DATA IN THIS EXERCISE =>

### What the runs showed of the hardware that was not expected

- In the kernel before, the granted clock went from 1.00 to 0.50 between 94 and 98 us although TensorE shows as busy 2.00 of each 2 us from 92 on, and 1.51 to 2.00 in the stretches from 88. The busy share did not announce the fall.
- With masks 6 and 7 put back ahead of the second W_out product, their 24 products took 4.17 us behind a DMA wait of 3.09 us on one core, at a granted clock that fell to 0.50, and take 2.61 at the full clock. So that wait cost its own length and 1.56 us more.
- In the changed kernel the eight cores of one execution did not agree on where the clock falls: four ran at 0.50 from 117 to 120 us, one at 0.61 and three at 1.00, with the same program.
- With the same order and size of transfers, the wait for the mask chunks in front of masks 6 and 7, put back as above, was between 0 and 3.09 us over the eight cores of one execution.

PROBLEM DETAILS => Repeat exactly, and only, the lines from the line containing "- In the kernel" through the last line of the records above, both included.

RESPONSE BOX =>
- In the kernel before, the granted clock went from 1.00 to 0.50 between 94 and 98 us although TensorE shows as busy 2.00 of each 2 us from 92 on, and 1.51 to 2.00 in the stretches from 88. The busy share did not announce the fall.
- With masks 6 and 7 put back ahead of the second W_out product, their 24 products took 4.17 us behind a DMA wait of 3.09 us on one core, at a granted clock that fell to 0.50, and take 2.61 at the full clock. So that wait cost its own length and 1.56 us more.
- In the changed kernel the eight cores of one execution did not agree on where the clock falls: four ran at 0.50 from 117 to 120 us, one at 0.61 and three at 1.00, with the same program.
- With the same order and size of transfers, the wait for the mask chunks in front of masks 6 and 7, put back as above, was between 0 and 3.09 us over the eight cores of one execution.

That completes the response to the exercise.